Task directions: The answer must be every line of the records below that holds the word "bhqk".

Supplied data:
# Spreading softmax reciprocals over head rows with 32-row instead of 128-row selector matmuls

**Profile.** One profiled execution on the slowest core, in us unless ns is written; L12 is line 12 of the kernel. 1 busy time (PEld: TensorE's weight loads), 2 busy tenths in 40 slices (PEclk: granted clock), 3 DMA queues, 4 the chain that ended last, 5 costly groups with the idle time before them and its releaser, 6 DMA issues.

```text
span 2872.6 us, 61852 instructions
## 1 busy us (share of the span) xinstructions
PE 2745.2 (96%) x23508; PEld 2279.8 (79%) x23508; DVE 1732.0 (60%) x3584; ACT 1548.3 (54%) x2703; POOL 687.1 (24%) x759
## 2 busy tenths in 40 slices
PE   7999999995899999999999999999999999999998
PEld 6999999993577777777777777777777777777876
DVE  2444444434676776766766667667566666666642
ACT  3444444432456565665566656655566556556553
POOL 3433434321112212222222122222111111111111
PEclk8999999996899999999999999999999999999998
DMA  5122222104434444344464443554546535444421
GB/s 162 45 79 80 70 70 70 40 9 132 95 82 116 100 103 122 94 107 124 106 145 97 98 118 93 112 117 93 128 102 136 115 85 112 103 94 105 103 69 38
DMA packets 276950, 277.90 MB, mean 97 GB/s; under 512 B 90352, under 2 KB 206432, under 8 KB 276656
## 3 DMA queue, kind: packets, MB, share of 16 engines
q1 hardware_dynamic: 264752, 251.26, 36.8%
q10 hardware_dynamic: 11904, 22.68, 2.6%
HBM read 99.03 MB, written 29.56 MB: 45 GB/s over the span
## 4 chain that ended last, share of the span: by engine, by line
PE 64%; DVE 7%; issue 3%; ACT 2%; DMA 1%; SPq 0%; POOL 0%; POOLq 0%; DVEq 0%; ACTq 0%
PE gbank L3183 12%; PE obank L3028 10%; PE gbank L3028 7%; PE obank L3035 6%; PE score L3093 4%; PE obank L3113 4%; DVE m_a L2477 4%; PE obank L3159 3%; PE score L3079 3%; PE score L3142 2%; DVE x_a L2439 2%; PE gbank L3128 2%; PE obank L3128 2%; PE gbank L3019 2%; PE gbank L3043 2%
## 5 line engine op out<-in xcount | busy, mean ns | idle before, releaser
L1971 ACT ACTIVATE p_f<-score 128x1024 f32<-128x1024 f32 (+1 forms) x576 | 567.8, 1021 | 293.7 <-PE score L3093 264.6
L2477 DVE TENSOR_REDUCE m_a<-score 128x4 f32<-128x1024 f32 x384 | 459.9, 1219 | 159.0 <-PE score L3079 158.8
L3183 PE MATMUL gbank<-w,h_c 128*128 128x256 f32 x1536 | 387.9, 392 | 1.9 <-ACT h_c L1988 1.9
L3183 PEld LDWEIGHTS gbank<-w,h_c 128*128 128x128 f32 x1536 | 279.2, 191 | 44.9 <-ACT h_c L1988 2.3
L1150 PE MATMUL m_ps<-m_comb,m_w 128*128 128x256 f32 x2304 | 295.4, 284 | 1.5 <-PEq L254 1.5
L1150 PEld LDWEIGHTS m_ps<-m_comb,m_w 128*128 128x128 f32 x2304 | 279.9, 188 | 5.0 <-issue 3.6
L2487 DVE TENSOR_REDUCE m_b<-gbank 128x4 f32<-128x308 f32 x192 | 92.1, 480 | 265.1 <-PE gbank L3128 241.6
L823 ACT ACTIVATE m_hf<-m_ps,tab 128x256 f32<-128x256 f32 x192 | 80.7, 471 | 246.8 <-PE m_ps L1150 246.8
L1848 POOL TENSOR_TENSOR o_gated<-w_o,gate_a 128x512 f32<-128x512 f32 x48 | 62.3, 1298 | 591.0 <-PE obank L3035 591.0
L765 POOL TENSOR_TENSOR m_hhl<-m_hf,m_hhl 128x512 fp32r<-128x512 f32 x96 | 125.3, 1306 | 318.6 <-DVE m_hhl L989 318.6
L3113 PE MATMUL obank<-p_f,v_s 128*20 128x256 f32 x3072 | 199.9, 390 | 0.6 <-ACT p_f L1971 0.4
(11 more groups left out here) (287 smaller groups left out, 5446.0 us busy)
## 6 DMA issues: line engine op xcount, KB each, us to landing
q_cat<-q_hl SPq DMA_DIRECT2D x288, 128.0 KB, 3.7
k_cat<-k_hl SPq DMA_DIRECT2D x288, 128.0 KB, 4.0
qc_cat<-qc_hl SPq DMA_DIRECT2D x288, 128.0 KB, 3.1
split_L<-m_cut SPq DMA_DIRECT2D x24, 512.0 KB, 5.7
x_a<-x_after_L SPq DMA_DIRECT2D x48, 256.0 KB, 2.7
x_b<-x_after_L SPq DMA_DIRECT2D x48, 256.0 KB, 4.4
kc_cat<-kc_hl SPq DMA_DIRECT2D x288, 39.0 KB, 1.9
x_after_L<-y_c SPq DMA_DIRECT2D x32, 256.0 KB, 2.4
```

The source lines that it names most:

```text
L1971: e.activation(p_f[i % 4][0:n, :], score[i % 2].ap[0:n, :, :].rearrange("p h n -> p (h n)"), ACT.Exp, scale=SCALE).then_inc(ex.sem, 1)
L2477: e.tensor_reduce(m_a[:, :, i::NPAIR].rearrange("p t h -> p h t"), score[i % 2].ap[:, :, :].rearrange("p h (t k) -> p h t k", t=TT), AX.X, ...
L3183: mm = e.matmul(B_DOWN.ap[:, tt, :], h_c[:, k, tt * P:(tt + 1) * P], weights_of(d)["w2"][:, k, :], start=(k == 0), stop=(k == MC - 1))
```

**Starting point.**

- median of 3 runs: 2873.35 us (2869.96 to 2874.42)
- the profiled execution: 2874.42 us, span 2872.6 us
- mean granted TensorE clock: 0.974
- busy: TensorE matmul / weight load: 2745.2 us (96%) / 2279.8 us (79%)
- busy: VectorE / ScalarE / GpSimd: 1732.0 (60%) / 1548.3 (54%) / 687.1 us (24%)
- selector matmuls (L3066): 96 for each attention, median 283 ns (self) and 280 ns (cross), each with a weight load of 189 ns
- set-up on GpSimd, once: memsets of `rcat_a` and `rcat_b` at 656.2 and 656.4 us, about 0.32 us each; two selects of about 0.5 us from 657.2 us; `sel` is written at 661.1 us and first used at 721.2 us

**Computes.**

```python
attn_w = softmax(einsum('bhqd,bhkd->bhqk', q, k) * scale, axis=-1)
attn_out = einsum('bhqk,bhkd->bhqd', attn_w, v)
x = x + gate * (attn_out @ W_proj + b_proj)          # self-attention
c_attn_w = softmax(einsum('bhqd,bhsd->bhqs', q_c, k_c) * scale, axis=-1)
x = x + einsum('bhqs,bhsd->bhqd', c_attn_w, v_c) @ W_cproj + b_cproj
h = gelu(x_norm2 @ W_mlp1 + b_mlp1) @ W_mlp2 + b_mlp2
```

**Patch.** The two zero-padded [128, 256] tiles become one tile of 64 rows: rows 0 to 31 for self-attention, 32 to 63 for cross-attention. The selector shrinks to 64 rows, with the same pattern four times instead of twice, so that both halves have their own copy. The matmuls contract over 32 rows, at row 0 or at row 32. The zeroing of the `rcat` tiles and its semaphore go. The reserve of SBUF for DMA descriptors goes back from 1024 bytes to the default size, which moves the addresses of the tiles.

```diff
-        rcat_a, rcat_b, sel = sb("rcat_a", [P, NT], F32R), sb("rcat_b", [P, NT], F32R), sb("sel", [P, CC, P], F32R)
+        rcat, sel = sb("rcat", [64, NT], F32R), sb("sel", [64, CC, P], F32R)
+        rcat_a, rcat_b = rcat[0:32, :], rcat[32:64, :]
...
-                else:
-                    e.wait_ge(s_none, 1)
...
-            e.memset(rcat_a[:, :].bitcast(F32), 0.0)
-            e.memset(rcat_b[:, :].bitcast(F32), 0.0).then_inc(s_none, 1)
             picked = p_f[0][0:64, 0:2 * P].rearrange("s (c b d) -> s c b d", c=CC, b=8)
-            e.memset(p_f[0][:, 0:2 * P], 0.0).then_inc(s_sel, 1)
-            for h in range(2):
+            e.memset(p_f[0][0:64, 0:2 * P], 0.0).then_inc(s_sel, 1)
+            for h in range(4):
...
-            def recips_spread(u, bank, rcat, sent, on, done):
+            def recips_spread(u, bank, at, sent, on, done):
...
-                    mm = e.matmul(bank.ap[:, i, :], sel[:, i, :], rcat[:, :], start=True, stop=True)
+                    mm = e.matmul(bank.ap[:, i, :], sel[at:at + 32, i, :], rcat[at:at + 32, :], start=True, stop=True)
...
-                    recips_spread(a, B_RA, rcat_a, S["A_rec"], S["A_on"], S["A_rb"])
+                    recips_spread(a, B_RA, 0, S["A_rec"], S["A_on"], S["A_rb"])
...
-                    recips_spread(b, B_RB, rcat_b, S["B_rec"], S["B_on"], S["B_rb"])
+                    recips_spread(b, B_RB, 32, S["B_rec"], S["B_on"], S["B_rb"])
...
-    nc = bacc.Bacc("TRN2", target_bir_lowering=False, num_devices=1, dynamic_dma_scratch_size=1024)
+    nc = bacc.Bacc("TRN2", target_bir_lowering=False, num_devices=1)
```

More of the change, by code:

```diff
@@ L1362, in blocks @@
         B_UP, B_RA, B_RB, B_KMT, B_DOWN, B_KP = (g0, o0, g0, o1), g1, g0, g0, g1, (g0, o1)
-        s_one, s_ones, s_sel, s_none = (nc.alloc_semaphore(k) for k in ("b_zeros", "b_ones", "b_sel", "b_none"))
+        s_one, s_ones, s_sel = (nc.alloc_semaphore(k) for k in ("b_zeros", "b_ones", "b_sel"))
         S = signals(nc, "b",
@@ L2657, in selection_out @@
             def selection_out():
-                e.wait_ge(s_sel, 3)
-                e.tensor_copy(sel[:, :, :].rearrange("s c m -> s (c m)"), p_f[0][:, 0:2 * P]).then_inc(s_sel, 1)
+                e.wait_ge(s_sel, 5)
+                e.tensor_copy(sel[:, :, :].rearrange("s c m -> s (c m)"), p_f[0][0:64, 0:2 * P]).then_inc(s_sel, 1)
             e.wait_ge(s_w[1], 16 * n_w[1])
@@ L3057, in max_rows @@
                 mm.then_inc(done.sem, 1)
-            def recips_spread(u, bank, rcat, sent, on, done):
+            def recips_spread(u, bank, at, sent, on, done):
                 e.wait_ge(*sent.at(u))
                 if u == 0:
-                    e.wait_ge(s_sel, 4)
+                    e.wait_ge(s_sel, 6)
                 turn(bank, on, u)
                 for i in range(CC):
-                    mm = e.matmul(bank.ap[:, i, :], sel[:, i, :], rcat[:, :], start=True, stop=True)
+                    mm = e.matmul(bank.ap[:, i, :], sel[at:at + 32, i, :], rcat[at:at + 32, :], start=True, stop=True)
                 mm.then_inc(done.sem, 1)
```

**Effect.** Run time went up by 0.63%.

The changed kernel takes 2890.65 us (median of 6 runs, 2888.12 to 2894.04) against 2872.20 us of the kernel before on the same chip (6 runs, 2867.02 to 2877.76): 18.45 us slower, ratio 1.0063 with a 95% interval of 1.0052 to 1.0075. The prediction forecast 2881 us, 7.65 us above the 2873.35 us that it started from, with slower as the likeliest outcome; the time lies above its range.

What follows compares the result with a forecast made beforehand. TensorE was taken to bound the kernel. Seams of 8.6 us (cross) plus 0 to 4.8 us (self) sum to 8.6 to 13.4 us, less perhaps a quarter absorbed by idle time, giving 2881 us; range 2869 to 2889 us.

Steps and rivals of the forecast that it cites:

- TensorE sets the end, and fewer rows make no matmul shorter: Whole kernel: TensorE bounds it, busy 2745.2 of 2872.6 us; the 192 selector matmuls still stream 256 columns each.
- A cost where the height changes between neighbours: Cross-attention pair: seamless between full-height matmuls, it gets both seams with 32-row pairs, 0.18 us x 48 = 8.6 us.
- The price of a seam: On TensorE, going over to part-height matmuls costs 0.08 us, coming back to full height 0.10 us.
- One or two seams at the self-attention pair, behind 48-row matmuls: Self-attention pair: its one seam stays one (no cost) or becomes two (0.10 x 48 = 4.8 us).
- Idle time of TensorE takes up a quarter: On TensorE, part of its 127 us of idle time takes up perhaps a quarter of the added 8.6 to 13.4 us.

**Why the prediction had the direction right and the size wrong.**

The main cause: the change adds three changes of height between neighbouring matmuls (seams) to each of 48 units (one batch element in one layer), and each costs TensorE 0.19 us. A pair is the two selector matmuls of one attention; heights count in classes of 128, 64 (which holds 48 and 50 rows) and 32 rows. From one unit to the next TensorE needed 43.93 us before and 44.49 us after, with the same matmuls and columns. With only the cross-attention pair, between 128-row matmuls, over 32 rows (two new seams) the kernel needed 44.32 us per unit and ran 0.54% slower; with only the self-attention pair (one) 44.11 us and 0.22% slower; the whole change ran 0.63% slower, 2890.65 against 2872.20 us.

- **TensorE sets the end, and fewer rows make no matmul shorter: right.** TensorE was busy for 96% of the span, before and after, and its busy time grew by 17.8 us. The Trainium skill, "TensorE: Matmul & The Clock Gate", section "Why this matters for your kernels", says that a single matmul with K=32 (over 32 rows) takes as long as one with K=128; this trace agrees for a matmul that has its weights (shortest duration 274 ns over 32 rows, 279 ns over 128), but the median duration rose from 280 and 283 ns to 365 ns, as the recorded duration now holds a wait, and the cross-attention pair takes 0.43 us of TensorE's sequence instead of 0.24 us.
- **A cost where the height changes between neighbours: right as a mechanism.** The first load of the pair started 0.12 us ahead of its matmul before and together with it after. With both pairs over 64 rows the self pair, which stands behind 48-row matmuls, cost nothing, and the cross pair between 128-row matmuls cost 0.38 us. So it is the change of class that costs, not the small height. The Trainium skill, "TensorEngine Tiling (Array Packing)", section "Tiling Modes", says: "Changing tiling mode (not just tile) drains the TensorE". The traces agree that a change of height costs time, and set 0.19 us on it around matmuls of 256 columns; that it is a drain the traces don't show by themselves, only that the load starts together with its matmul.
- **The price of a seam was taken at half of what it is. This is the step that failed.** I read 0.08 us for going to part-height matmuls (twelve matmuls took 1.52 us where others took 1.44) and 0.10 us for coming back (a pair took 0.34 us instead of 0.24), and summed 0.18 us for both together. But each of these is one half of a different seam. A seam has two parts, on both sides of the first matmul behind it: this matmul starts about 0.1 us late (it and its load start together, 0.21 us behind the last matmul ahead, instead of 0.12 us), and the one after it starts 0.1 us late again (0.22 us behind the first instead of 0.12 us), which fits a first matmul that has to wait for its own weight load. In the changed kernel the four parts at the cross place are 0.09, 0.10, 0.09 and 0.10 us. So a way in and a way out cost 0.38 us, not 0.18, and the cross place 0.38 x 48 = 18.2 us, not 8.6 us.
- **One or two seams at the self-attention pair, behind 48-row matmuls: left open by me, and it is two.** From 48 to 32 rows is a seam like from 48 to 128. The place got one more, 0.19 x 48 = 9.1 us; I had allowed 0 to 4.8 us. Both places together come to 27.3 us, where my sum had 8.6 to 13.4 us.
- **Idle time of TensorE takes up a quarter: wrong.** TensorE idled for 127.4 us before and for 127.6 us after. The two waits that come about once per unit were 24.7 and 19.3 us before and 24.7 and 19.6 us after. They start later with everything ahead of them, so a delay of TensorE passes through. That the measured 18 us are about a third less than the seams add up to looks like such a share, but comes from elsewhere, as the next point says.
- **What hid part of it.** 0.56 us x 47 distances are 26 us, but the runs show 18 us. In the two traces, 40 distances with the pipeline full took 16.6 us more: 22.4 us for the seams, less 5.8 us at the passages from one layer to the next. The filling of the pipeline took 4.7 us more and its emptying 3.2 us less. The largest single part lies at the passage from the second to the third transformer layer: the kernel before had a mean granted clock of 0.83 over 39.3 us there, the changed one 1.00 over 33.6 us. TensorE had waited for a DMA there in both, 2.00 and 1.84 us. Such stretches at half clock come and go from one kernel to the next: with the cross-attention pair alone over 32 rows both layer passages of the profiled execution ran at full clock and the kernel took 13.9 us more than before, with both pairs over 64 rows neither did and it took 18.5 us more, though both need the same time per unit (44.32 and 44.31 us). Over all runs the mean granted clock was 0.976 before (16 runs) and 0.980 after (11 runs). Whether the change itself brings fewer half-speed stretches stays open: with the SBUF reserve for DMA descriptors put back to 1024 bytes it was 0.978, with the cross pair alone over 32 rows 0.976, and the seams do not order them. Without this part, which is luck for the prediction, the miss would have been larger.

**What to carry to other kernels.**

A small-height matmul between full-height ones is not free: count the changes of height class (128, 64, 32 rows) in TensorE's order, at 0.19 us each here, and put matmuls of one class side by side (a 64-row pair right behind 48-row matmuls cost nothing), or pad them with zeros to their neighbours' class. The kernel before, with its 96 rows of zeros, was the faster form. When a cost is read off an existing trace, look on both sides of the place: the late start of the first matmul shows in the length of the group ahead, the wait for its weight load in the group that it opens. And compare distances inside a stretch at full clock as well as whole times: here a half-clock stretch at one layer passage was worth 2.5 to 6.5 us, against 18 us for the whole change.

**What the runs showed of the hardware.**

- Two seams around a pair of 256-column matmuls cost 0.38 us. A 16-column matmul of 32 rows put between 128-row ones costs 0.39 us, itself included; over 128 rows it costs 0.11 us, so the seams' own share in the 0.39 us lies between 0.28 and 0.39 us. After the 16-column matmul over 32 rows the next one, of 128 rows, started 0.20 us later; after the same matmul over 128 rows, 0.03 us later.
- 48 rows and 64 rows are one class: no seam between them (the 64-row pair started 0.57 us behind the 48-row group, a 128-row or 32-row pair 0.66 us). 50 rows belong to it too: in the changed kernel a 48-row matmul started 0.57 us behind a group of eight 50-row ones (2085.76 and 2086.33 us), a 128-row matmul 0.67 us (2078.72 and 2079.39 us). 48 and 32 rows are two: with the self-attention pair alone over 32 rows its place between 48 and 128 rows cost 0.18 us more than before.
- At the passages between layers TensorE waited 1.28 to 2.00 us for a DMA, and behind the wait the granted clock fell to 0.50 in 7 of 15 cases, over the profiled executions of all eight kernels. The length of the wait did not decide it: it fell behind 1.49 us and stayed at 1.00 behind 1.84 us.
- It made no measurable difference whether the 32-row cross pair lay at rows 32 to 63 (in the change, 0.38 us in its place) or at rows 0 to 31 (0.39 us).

Answer below:
attn_w = softmax(einsum('bhqd,bhkd->bhqk', q, k) * scale, axis=-1)
attn_out = einsum('bhqk,bhkd->bhqd', attn_w, v)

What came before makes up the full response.